Murder of Lisa Holm
- Date: 7 June 2015
- Location: Blomberg, Sweden;
- Cause: Strangulation
- Convicted: Nerijus Bilevičius
- Sentence: Life imprisonment; Deportation to Lithuania to serve sentence;

= Murder of Lisa Holm =

2015 murder in Blomberg, Sweden

Lisa Holm, a 17-year-old girl from Skövde working in Blomberg in Götene Municipality, Sweden, disappeared on 7 June 2015 and her body was found days later in a workshed. Her disappearance, the search for her, and the trial and conviction of Nerijus Bilevičius for her murder received widespread media attention in Sweden and Scandinavia.

==Murder==
On the 7th of June, 2015, Lisa Helena Holm (born 7 February 1998) was about to end her shift at a cafe where she had been working for the summer in Blomberg, close to Källby in Västergötland. She sent a text message at 18:23 to her father in Skövde, saying that she was on her way home on her moped. When Holm did not show up, her father drove to her workplace, hoping she was still there. When he found her moped with keys still in the ignition at the cafe, he and the cafe owner searched the cafe and nearby area without finding anything. At 21:47 they called the police and reported Holm missing. The police soon arrived and started dog searches in the area, in a barn there with several rooms, but found nothing. A glove was later found there.

==Discovery of body==
On Tuesday June 9, the search team found Holm's cellphone case, receipts, tickets and similar items, all of which was identified as belonging to Holm. On Wednesday 10 June, the search area was extended, and the Swedish version of the organization Missing People was called in to help with the search. That day, a pair of earrings was found in the barn. Her license card for her moped and keys to her home were also found that day. On Friday 12 June, the Missing People organization searched the Martorp estate a few kilometres from the cafe. Two people arrived there by car, claiming that the area already had been searched. Missing People representatives became suspicious and called police. They continued to search the area and found a jacket and a helmet belonging to Holm. Later that same night, Holm's body was found in a workshed nearby.

==Trial==
The county court concluded that Holm had been murdered by hanging or strangulation. Technical evidence showed that DNA from Lithuanian citizen Nerijus Bilevičius (born 3 March 1980) was on pieces of rope and ten pieces of Holm's clothing, both inside and out, as well as all over the crime scene. Police and the court also found that Bilevičius had no alibi for the day of the murder. The motive was of a sexual nature. In his computer police found pornography, and technical findings showed that he had been very active sexually in the shed. His actions at Martorp when Missing People first showed up also indicated that he did not want police to continue searching that particular area.

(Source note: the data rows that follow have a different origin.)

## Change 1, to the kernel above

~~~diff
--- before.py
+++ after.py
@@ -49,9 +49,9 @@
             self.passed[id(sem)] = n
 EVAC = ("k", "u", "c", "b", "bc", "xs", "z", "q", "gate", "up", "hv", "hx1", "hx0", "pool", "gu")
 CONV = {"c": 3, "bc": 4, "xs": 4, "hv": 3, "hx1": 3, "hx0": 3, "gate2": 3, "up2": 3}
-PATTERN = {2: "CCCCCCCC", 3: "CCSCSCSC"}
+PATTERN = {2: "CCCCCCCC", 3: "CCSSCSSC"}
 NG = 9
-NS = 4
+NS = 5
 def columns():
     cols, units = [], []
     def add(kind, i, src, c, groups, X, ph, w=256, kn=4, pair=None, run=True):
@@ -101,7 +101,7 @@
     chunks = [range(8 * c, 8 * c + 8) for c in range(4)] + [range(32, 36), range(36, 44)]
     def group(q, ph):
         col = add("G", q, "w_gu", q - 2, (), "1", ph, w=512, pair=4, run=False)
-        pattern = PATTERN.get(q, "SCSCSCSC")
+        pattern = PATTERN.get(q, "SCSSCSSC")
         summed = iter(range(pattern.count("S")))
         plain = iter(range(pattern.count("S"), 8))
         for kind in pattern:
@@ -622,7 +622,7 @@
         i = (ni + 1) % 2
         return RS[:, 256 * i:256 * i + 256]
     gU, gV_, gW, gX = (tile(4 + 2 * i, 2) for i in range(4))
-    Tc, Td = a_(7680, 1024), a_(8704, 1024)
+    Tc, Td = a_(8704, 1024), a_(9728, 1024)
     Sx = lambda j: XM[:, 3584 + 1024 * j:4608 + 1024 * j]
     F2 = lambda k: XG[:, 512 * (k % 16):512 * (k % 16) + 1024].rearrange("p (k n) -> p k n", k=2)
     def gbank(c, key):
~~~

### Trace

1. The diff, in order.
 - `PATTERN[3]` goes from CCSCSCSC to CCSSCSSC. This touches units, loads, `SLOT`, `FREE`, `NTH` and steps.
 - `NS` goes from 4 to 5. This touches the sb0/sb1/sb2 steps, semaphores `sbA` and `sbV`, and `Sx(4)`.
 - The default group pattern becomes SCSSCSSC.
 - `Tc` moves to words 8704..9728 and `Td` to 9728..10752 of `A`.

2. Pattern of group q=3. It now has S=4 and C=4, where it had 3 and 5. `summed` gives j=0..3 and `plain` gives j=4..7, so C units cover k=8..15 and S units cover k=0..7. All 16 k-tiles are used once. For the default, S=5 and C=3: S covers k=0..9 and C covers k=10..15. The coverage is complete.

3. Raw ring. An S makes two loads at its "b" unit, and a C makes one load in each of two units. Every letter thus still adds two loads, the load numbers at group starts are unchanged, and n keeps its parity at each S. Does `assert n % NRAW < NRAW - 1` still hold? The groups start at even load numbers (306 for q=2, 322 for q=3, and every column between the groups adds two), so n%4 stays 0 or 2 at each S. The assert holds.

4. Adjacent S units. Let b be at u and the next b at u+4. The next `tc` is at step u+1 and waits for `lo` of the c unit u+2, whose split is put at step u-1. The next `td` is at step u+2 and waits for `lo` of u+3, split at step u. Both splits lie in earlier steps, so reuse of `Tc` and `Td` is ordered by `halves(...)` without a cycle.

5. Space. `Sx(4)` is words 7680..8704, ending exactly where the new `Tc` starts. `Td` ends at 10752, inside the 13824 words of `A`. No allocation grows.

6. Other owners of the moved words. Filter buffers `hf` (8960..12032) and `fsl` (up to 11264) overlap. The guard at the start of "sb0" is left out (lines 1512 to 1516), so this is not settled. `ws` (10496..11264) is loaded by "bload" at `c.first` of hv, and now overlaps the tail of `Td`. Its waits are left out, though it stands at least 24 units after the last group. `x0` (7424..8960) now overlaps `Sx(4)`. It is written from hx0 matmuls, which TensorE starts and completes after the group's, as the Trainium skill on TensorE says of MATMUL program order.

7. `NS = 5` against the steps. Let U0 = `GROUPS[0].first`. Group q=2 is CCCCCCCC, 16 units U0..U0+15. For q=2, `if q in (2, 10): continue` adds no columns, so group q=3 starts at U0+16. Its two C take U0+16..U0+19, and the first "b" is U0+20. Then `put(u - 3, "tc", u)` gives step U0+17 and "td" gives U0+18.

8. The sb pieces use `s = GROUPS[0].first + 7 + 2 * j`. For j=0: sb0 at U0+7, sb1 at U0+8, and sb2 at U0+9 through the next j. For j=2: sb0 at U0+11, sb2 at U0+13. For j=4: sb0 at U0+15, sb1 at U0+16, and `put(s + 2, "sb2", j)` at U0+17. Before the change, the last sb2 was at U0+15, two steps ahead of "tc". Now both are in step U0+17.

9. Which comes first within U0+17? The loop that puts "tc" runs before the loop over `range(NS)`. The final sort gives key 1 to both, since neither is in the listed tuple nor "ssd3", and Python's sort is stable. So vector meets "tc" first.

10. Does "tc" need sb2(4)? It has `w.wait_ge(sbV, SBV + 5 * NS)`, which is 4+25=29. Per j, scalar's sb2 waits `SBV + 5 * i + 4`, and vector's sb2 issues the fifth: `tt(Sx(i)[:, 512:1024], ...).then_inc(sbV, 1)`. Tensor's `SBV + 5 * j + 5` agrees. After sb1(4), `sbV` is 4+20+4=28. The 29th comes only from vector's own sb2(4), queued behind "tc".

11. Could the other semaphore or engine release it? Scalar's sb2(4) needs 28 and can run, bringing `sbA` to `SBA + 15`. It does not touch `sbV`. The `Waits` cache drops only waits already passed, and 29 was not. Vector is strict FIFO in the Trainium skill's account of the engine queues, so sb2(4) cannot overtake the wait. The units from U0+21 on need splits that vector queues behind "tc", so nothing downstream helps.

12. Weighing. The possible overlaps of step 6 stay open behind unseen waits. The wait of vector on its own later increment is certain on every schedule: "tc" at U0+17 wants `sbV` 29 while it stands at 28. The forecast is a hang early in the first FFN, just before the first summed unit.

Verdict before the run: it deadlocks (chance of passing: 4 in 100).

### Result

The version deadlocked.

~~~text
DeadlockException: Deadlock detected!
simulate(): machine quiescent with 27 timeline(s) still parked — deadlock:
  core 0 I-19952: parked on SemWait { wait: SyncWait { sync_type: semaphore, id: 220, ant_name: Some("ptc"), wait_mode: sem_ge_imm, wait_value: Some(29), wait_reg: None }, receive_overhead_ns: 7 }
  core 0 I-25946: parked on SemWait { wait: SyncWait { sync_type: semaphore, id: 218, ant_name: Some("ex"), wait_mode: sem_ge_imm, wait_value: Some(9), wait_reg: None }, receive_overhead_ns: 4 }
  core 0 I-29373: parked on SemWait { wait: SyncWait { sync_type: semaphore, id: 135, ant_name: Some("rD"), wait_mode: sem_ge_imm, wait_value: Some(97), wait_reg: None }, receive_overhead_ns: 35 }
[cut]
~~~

The circumstances were considered especially heinous by investigators as Holm was only seventeen years old and physically weaker than Bilevičius. He showed great ruthlessness and criminal intent and police stated that Holm had suffered before finally being murdered at the scene. Bilevičius was sentenced to life imprisonment on 17 November 2015.

His attorney Björn Hurtig filed at the court of appeals on 15 April 2016. Hurtig's reasons to appeal his client's sentence were given as someone else having helped or committed the murder and removed the body of Holm, such as the convict's wife. On 2 May 2016, the court of appeals declined to grant a new review or trial, and his life sentence became final.

==Conviction and aftermath==
On 4 July 2016, it was announced that Bilevičius would be placed at Norrtälje Prison, a high-security facility. He was transferred to Lithuania in early 2017, and later that year won an appeal and got 15 years, but by an appellate court in Šiauliai in late 2017 his sentence was again set at life imprisonment.

==Bilevičius' death==
Bilevičius was frequently harassed by other inmates in Swedish prison and often needed medical attention – he was beaten up many times and on occasion drenched in boiling water. He was transferred to Lithuanian prison and harassed by other inmates in Lithuania as well. On 3 August 2022, around 6 p.m. local time, another inmate stabbed Bilevičius in the neck with an improvised knife while on a walk in Marijampolė Correction House. Bilevičius died while being transported to a hospital.